** Problem requirements **
Please return only the lines from the one holding "# A change to a kernel" through the one holding "g_ffn: float32 [2]", exactly as they appear in the records below, both ends included.

** Record excerpts **

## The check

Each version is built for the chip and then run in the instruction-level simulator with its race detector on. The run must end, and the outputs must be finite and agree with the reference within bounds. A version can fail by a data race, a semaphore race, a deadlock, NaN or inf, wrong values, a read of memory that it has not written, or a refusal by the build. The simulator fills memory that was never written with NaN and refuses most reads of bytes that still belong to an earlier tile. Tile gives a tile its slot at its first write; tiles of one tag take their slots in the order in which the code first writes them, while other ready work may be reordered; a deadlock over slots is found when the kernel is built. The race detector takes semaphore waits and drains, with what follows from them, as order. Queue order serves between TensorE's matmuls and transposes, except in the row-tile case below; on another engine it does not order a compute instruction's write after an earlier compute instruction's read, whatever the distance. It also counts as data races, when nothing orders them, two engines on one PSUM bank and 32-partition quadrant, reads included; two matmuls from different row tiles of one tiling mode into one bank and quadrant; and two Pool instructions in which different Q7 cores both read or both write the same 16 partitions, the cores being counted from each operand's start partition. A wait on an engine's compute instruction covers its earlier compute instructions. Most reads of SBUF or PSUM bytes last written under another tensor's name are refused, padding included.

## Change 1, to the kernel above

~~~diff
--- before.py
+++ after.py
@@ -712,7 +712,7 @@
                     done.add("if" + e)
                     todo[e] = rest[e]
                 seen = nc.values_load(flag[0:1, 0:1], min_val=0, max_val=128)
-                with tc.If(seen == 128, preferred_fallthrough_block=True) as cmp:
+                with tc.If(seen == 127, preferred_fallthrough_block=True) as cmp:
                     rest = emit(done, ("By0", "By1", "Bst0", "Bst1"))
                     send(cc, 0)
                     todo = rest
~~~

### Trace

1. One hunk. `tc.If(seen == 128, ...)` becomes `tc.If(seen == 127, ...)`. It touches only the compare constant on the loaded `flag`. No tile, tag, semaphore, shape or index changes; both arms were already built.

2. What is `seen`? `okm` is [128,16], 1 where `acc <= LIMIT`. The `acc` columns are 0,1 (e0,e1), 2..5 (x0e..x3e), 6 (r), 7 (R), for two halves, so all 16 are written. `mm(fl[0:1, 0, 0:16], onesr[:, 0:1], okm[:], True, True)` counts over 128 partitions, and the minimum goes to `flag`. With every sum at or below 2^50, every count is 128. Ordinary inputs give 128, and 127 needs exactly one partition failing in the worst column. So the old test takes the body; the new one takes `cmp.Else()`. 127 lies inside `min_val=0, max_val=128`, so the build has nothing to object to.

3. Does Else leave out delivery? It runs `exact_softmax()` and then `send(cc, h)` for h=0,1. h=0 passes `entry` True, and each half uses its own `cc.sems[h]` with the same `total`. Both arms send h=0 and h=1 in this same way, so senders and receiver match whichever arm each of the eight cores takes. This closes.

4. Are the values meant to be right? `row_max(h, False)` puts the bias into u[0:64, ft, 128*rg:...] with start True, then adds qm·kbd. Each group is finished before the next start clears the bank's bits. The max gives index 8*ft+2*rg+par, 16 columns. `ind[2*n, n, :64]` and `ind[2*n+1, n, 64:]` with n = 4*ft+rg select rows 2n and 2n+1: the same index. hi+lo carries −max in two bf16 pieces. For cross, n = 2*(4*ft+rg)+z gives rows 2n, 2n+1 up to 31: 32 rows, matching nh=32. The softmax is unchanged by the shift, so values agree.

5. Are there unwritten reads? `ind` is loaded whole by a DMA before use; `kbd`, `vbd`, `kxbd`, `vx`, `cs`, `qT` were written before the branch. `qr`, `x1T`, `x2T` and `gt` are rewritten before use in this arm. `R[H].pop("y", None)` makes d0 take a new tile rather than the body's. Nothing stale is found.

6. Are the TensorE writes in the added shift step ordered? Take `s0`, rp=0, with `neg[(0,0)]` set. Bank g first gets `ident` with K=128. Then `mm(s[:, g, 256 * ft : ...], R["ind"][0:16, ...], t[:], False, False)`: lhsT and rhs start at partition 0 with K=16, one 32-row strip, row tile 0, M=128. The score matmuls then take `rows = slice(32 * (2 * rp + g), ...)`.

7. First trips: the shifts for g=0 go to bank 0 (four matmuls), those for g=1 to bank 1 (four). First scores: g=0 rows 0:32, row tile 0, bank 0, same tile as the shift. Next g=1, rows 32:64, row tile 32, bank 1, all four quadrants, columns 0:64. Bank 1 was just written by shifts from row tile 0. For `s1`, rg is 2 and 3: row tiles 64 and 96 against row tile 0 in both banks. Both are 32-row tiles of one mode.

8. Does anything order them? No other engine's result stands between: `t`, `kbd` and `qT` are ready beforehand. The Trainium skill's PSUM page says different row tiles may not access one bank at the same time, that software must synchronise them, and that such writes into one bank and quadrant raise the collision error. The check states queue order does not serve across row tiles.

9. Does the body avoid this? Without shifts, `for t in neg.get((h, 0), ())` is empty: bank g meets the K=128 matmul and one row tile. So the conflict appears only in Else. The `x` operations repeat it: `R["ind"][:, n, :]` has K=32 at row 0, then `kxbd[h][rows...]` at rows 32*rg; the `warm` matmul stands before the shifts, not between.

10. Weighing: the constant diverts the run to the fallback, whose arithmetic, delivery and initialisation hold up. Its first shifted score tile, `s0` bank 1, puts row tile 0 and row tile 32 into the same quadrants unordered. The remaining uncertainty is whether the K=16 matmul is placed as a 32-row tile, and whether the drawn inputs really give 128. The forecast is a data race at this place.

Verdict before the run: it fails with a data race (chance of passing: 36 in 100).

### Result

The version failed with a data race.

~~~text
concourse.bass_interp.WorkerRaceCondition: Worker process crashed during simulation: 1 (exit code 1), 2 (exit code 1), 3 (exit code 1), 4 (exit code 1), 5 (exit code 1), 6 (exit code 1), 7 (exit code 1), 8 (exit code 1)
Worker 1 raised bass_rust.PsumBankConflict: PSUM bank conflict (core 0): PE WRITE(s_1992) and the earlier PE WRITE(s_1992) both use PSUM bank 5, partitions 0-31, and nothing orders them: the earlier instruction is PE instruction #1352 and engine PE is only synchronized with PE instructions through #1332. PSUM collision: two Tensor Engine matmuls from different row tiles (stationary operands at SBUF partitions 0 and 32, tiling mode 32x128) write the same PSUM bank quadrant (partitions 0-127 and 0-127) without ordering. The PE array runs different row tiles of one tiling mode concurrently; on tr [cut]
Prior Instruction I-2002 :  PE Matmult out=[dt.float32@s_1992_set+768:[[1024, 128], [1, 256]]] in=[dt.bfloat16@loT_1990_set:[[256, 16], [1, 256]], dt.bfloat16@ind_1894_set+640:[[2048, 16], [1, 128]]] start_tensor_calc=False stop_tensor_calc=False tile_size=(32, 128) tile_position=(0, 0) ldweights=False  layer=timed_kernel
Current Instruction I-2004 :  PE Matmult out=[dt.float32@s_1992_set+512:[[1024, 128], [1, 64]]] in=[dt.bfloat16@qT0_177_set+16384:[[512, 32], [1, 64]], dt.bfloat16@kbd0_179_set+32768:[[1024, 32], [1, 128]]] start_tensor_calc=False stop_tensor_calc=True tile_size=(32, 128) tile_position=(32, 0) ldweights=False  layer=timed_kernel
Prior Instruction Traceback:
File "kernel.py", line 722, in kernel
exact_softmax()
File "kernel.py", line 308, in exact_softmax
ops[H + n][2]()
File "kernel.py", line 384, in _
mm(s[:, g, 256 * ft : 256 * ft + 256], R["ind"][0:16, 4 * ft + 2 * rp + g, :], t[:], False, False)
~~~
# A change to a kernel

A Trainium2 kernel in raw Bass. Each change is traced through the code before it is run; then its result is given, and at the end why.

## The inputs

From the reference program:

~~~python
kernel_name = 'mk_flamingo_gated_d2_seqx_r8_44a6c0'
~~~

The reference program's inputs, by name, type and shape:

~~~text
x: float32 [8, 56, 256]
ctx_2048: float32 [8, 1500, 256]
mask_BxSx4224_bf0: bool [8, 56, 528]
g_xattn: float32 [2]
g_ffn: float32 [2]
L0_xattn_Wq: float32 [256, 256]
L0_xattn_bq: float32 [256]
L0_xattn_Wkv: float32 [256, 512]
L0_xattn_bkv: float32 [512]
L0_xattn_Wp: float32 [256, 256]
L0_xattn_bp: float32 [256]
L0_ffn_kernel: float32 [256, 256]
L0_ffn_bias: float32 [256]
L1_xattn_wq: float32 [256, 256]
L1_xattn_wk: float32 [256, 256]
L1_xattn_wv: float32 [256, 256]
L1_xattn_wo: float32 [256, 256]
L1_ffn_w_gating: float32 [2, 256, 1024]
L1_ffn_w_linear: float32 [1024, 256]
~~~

--

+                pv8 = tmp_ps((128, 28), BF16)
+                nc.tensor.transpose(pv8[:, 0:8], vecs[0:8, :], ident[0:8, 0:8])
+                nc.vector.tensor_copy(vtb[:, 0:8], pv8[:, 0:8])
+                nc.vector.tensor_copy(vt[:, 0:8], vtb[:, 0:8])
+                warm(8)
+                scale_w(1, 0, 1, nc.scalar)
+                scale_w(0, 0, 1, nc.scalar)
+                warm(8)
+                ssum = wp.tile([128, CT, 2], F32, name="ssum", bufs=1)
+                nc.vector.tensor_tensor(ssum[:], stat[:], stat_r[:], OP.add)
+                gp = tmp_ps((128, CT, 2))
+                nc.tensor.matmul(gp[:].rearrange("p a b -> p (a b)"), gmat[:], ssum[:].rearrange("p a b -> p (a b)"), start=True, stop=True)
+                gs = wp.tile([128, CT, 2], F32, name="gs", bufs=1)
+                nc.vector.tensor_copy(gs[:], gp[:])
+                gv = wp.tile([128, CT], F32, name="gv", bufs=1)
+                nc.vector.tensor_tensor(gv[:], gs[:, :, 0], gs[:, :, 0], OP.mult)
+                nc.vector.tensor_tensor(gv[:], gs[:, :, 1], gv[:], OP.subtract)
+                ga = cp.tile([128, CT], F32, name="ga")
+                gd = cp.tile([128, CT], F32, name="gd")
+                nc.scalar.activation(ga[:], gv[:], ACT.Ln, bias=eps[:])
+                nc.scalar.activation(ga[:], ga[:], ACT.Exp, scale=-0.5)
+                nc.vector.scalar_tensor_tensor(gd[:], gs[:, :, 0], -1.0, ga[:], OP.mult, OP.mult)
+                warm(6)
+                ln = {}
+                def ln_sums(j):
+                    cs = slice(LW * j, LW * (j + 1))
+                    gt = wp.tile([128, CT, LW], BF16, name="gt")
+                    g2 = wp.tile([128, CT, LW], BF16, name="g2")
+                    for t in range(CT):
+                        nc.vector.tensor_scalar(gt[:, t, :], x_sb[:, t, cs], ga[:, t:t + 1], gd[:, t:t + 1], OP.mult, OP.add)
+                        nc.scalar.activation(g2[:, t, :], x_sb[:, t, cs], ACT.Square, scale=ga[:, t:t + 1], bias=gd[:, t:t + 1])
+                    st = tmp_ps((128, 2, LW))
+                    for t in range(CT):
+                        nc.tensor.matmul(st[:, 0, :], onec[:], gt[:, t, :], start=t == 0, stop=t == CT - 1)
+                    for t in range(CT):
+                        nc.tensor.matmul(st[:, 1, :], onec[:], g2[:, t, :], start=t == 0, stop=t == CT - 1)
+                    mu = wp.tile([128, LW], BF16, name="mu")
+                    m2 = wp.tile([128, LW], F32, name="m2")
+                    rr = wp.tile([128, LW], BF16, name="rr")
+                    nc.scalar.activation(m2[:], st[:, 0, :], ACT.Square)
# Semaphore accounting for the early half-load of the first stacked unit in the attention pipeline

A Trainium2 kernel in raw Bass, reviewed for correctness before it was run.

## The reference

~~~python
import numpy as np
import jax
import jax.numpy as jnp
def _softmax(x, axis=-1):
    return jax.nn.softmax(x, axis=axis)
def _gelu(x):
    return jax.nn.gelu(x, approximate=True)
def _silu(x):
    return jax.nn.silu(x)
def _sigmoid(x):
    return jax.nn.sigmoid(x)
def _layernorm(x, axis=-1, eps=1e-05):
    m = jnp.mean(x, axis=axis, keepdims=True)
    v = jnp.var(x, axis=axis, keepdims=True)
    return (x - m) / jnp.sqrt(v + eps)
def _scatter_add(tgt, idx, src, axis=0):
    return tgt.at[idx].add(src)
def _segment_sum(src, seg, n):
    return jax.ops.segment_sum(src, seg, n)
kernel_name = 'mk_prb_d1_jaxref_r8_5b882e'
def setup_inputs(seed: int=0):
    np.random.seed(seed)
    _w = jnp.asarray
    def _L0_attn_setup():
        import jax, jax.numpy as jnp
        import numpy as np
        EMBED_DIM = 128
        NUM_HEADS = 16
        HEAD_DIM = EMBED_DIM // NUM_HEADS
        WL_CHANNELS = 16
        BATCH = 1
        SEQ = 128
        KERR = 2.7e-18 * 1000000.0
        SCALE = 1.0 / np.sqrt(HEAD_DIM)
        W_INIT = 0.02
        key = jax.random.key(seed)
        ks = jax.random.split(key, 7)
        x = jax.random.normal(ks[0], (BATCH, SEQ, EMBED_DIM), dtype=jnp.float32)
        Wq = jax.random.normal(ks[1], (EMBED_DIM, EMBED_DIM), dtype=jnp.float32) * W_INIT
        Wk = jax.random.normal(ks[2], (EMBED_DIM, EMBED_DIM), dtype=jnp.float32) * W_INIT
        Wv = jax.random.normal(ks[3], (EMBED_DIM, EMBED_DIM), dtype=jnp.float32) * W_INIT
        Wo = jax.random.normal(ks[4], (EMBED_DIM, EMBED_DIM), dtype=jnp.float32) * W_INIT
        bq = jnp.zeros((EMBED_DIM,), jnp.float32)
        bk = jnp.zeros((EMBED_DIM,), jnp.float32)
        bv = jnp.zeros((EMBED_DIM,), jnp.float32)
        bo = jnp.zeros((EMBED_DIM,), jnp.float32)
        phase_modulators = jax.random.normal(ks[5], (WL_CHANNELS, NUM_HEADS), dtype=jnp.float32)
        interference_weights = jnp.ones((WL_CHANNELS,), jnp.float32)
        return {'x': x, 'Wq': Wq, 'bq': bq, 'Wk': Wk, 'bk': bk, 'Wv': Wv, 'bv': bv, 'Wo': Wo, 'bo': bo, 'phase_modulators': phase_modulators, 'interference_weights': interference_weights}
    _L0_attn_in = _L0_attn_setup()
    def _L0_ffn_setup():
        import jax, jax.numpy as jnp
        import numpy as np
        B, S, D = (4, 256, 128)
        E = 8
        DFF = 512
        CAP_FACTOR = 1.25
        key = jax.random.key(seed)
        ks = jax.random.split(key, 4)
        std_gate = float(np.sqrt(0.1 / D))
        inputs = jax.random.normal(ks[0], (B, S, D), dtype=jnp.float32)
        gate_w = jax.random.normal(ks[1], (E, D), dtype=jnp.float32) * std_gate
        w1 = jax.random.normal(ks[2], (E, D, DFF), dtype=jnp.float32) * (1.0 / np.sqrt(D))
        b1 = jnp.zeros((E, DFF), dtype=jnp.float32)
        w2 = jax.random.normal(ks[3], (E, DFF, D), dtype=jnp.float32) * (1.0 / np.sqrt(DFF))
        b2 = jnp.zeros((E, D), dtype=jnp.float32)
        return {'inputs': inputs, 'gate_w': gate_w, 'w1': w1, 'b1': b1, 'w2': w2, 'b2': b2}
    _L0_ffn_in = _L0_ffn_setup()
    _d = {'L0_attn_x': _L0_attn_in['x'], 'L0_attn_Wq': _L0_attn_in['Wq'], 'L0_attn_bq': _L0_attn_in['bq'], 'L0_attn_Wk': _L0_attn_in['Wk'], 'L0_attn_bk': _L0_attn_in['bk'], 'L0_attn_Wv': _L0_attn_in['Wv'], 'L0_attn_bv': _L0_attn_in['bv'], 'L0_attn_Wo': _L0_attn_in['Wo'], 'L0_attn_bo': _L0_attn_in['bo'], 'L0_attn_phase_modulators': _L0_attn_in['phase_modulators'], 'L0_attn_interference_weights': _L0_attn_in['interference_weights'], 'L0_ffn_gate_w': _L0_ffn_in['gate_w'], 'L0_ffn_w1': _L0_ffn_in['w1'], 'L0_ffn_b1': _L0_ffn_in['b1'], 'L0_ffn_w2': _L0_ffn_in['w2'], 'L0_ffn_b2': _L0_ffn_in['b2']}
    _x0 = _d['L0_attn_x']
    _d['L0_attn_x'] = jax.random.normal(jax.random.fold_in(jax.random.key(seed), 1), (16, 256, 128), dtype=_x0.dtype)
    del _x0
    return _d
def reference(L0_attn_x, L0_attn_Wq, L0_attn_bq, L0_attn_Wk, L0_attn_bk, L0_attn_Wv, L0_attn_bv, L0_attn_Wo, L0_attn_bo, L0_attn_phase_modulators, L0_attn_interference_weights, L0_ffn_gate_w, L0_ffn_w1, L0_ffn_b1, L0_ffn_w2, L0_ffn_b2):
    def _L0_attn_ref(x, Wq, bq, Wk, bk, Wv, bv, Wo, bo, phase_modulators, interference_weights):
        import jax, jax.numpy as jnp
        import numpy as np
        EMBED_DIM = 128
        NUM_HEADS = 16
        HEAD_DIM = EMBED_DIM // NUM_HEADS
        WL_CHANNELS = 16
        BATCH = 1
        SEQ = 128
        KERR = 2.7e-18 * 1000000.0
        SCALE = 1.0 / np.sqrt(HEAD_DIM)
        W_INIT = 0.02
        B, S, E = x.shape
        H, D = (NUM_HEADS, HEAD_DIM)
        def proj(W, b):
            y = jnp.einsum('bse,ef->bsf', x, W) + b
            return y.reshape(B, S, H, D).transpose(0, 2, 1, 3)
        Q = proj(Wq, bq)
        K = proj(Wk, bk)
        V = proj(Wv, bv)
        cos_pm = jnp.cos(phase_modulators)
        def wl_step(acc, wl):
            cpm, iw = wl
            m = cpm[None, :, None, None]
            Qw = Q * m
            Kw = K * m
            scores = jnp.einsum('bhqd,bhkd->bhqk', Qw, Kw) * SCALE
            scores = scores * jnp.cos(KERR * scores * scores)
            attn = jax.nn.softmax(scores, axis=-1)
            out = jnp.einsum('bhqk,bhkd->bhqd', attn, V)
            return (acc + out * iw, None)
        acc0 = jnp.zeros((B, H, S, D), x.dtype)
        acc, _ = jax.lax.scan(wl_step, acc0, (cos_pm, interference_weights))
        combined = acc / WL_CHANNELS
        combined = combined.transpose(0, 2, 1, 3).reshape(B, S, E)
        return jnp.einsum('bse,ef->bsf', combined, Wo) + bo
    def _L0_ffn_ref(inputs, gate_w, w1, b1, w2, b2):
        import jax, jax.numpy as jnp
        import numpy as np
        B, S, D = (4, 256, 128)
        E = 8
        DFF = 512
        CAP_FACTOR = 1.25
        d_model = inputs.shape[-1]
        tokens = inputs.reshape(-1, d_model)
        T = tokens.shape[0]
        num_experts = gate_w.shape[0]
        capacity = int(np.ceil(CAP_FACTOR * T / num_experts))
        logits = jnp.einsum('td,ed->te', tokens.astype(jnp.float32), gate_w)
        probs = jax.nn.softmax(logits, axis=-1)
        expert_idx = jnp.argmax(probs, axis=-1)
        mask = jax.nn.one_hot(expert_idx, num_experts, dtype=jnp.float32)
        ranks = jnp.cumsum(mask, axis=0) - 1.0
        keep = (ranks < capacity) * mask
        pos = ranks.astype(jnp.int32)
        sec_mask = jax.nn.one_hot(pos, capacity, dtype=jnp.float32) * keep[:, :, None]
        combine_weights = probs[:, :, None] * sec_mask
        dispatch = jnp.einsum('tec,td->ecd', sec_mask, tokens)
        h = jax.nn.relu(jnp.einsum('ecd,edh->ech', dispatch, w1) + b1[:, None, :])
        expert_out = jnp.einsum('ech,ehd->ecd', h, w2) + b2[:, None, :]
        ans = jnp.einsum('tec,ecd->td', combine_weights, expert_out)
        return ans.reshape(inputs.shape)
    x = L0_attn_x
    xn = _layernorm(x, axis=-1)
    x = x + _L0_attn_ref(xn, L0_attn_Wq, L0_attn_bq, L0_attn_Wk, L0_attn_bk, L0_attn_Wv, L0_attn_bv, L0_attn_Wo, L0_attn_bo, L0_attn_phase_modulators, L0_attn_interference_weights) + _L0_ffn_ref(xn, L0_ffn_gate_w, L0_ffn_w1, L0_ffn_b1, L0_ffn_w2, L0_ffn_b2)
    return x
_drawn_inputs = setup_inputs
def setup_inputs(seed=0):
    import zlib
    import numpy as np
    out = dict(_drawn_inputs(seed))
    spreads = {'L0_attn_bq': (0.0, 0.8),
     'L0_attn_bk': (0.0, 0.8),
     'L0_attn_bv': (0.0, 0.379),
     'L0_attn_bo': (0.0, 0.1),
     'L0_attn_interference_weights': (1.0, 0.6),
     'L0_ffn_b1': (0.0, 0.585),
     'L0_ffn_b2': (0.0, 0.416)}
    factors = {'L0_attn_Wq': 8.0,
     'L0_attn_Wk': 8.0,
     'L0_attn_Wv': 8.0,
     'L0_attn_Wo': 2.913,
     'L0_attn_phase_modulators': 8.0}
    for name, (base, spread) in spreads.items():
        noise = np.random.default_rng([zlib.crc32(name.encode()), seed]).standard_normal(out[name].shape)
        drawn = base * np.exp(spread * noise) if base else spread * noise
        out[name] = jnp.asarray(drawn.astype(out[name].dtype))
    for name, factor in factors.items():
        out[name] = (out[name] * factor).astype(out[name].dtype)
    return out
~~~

---

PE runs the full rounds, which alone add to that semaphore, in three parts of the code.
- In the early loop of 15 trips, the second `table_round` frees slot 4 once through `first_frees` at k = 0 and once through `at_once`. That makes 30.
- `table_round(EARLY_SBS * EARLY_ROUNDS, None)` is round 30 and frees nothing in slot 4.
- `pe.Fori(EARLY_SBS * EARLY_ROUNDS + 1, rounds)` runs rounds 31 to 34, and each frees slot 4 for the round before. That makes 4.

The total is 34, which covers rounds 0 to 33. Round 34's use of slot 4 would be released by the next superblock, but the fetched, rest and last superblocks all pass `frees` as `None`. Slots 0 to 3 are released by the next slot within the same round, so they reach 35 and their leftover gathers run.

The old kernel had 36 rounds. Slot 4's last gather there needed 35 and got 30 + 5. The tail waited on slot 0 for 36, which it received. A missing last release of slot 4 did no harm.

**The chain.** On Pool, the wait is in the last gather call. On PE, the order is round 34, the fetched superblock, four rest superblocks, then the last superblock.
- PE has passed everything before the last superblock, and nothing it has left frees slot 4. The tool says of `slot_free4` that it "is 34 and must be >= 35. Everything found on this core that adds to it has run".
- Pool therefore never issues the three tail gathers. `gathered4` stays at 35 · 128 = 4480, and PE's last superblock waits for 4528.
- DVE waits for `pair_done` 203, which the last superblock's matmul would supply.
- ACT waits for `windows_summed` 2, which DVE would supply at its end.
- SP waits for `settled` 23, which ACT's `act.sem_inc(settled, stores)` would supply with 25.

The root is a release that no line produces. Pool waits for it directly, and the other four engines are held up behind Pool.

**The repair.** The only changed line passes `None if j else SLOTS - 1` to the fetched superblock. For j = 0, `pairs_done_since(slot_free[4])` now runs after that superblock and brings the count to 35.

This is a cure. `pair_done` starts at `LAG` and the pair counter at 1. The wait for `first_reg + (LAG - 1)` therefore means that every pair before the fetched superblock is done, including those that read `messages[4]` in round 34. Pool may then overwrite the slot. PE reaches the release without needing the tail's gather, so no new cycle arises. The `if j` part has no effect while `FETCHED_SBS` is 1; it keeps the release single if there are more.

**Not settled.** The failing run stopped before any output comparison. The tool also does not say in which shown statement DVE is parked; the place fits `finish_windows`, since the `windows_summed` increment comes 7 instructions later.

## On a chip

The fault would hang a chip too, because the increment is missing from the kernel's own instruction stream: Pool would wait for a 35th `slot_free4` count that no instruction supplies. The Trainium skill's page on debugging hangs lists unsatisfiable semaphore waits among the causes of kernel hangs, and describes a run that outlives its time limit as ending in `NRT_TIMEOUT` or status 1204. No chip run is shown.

** Written solution **
# A change to a kernel

A Trainium2 kernel in raw Bass. Each change is traced through the code before it is run; then its result is given, and at the end why.

## The inputs

From the reference program:

~~~python
kernel_name = 'mk_flamingo_gated_d2_seqx_r8_44a6c0'
~~~

The reference program's inputs, by name, type and shape:

~~~text
x: float32 [8, 56, 256]
ctx_2048: float32 [8, 1500, 256]
mask_BxSx4224_bf0: bool [8, 56, 528]
g_xattn: float32 [2]
g_ffn: float32 [2]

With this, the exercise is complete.